The wear resistance mechanisms of molluscan shell surface topography lay in its rib morphology and coupled structure, which comprehensively controlled the trajectories and motion methods of the abrasive elements. The trajectories of the abrasive elements are shown in Figure 13. Each rib effectively broke the continuous sliding state of the abrasives through the application of different pressures between the windward and leeward sides, generating vortices in the channels between the ribs that changed the motion of the abrasives from sliding to rolling (Figures 13(a)-13(b)). The abrasive elements that passed through the model were divided into two directions: downstream and perpendicular. In the downstream flow directional condition, vortices formed between the ribs like “rolling bearings” and triggered “sand particle cushions,” which changed the contact form and motion state between the abrasives and the model surface. This created a “scrolling” effect that significantly reduced the frictional resistance, markedly improving the wear-resisting performance. In the perpendicular to the flow directional condition, the ribs acted as guiding devices directing the abrasive scrolling while the wall shell stress was very low (Figure 10). Combining the “scrolling” and “direct” effects imbued the two models with good antiwear capabilities.

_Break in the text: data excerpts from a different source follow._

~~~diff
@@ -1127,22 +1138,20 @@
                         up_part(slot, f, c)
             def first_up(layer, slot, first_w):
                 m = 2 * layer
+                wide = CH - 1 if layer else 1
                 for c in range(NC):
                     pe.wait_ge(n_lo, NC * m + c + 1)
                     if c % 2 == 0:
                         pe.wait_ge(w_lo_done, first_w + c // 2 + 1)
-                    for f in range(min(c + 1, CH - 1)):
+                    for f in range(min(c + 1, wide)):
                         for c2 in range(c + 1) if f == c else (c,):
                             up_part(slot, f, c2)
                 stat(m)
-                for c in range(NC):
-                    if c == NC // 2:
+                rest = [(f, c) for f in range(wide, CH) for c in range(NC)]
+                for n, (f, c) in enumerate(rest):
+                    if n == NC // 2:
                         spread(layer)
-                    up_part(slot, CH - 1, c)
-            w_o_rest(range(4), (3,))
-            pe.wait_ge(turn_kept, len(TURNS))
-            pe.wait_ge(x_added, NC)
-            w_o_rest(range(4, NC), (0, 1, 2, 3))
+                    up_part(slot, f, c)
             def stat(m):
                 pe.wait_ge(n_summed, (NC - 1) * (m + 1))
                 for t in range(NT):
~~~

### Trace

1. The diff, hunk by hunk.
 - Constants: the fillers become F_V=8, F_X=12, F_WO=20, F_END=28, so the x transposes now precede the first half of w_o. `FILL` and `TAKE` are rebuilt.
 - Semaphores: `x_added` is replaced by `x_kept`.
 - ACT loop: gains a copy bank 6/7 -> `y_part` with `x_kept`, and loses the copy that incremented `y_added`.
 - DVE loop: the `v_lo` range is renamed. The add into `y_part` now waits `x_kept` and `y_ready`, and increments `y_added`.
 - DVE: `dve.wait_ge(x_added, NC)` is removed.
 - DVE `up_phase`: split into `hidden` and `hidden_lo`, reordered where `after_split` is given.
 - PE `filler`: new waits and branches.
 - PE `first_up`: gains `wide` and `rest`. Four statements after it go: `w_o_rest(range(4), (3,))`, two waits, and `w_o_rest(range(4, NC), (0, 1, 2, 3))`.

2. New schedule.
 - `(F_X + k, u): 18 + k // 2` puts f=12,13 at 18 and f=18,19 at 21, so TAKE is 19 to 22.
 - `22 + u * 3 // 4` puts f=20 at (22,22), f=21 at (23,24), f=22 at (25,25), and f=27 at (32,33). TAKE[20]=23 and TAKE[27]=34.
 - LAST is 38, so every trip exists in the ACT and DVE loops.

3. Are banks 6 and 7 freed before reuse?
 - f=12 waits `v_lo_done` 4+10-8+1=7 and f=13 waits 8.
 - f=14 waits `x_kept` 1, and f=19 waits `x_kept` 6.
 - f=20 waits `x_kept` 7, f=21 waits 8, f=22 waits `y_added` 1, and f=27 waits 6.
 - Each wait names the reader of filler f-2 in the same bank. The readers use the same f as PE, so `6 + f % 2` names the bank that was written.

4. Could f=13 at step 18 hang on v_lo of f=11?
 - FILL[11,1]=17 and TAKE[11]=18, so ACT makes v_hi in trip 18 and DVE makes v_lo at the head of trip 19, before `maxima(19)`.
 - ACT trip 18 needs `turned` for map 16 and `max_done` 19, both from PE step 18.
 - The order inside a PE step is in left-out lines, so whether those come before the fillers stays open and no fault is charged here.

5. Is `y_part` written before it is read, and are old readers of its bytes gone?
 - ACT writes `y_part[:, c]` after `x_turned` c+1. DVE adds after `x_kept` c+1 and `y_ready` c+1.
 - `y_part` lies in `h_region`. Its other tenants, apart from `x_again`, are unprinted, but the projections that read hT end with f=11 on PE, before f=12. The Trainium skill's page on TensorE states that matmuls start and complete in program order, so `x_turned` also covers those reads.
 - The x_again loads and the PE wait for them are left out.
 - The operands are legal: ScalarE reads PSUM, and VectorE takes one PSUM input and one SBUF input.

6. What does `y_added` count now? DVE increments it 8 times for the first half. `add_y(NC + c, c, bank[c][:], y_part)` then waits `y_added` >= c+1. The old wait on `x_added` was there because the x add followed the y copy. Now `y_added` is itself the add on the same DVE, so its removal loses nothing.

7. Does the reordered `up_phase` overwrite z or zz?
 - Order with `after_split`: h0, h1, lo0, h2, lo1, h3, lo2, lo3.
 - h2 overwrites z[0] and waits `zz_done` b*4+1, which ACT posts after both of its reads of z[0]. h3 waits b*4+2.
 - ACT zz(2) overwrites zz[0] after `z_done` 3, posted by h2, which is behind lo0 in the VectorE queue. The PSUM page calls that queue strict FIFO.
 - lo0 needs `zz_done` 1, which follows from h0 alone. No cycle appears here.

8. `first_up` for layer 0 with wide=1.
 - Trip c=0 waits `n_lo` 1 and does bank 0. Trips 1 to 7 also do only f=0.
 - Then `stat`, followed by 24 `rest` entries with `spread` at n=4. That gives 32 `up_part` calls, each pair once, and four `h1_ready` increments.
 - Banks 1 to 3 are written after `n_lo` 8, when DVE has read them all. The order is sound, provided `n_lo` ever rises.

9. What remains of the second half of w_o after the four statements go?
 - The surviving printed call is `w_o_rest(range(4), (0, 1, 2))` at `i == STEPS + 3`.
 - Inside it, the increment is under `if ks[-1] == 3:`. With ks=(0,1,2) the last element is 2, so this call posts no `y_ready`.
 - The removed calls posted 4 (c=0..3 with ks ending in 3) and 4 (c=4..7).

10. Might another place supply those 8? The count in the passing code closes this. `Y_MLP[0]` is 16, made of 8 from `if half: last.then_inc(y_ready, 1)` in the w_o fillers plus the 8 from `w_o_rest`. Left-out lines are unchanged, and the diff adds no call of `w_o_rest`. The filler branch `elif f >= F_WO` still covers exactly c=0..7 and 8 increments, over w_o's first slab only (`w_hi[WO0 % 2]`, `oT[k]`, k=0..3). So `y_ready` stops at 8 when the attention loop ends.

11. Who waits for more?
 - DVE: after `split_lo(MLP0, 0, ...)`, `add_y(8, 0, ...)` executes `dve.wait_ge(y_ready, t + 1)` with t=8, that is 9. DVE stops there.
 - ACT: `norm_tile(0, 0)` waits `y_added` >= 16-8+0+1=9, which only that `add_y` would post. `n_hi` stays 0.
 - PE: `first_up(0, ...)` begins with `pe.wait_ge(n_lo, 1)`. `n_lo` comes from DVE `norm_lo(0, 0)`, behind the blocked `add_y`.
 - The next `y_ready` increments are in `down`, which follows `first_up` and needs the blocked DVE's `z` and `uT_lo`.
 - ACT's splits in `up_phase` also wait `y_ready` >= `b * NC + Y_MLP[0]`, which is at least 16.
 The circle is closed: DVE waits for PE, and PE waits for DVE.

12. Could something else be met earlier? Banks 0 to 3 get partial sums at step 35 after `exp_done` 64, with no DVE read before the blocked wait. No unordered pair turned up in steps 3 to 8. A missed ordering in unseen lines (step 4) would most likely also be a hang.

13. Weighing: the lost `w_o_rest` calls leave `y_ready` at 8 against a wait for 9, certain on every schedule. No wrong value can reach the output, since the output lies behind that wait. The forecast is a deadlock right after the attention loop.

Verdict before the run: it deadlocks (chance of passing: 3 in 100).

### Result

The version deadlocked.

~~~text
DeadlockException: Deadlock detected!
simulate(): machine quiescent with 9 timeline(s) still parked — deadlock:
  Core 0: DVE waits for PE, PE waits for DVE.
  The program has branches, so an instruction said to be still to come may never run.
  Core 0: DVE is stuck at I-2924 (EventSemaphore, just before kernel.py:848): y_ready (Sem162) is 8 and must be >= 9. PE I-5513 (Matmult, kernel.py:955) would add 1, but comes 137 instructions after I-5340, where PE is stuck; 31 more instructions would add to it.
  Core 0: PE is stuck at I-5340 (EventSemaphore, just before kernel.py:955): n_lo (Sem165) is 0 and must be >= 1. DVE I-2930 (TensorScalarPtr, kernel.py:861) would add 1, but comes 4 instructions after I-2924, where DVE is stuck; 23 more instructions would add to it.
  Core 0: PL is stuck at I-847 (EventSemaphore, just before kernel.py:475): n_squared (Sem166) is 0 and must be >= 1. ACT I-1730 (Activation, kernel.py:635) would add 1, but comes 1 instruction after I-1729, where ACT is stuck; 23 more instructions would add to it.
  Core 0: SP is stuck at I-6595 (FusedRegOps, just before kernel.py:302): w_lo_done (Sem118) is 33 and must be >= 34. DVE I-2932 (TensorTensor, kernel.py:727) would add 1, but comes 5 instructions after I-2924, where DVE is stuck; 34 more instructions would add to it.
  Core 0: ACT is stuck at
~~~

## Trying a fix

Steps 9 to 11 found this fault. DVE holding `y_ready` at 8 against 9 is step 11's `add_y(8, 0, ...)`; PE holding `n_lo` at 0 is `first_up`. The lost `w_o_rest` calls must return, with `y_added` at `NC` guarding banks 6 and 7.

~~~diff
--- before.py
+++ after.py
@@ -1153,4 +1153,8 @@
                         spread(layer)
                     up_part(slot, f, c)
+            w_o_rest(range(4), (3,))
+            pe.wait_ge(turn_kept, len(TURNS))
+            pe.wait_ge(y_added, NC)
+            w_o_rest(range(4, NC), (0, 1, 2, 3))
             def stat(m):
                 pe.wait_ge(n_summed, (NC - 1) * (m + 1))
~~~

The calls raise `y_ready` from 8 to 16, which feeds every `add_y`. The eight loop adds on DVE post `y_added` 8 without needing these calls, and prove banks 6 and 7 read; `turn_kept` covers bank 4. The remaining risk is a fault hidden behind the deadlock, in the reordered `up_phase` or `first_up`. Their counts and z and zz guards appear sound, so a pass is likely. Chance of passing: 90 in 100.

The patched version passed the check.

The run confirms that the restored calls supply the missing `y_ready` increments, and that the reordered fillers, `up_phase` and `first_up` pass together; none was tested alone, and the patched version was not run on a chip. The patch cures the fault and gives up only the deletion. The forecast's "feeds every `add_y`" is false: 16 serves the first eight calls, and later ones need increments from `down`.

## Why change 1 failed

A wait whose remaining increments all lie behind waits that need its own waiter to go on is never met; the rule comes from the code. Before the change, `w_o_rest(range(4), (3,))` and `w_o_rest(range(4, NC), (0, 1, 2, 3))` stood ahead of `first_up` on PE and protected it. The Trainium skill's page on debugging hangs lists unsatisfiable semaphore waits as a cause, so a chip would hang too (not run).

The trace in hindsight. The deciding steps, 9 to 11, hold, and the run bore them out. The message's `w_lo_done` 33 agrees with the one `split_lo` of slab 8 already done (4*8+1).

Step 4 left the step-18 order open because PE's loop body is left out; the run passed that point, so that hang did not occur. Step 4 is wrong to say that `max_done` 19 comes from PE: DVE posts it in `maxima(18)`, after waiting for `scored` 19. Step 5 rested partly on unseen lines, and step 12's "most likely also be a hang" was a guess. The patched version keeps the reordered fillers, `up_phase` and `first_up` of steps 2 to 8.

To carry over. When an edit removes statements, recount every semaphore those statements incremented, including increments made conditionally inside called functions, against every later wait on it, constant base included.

Although both models have good wear resistance characteristics, the degree of their antiwear capabilities differs. The above results suggest that the antiwear capabilities of the CSM were better than those of the RMM because the nodules on the ribs of the former changed the trajectories and motion of the abrasives (Figure 13(c)). The streamlines represented by blue and brown in Figure 12(c) refer to the abrasive trajectories passing over the tops and bottoms of the nodules, respectively. The smooth tops of the nodules prompted the abrasives to slide down and fall into the bottom of the nodules. They intervened in the abrasive flow passing through it (brown), reducing the shear stress (Table 6). However, this interference phenomenon was slightly hampered by the intensity of the vortices, which was obviously inadequate in the CSM (Figure 13(b)), so the “scrolling” effect between the ribs is decreased and the wall shear of the CSM between the ribs was higher than that in the RMM (Figure 10), but it did not affect the wear resistance properties of the whole model.

The experiments and simulations conducted in this study show that the surface topography of molluscan shells (Scapharca subcrenata) significantly influences their antiwear capabilities. The rib morphology and coupled structure redistribute the shear stress through changes in the trajectories and motion states of abrasive elements. Although both the RMM and CSM have predominant antiwear capabilities, the wear resistance characteristics of the latter are superior to those of the former. The CSM is more conductive to decreasing the impact velocity and energy of abrasive particles, which reduces the probability of microcrack generation, extension, and desquamation in the model. In a real-world environment, the friction sustained by Scapharca subcrenata’s left shell is greater than that experienced by its right shell. Thus, the coupled structure of the left shell is the result of extensive evolution.

Conflict of Interests

The authors declare that there is no conflict of interests regarding the publication of this paper.

Acknowledgments

The authors are grateful for grants received from the National Natural Science Foundation of China (Grant nos. 51105168 and 51205160), the High-Tech Industrialisation Demonstration Projects of Jilin Province (Grant no. jfggj20111084), and the Changchun Special Project of Major Scientific Research (Grant no. 13KG33).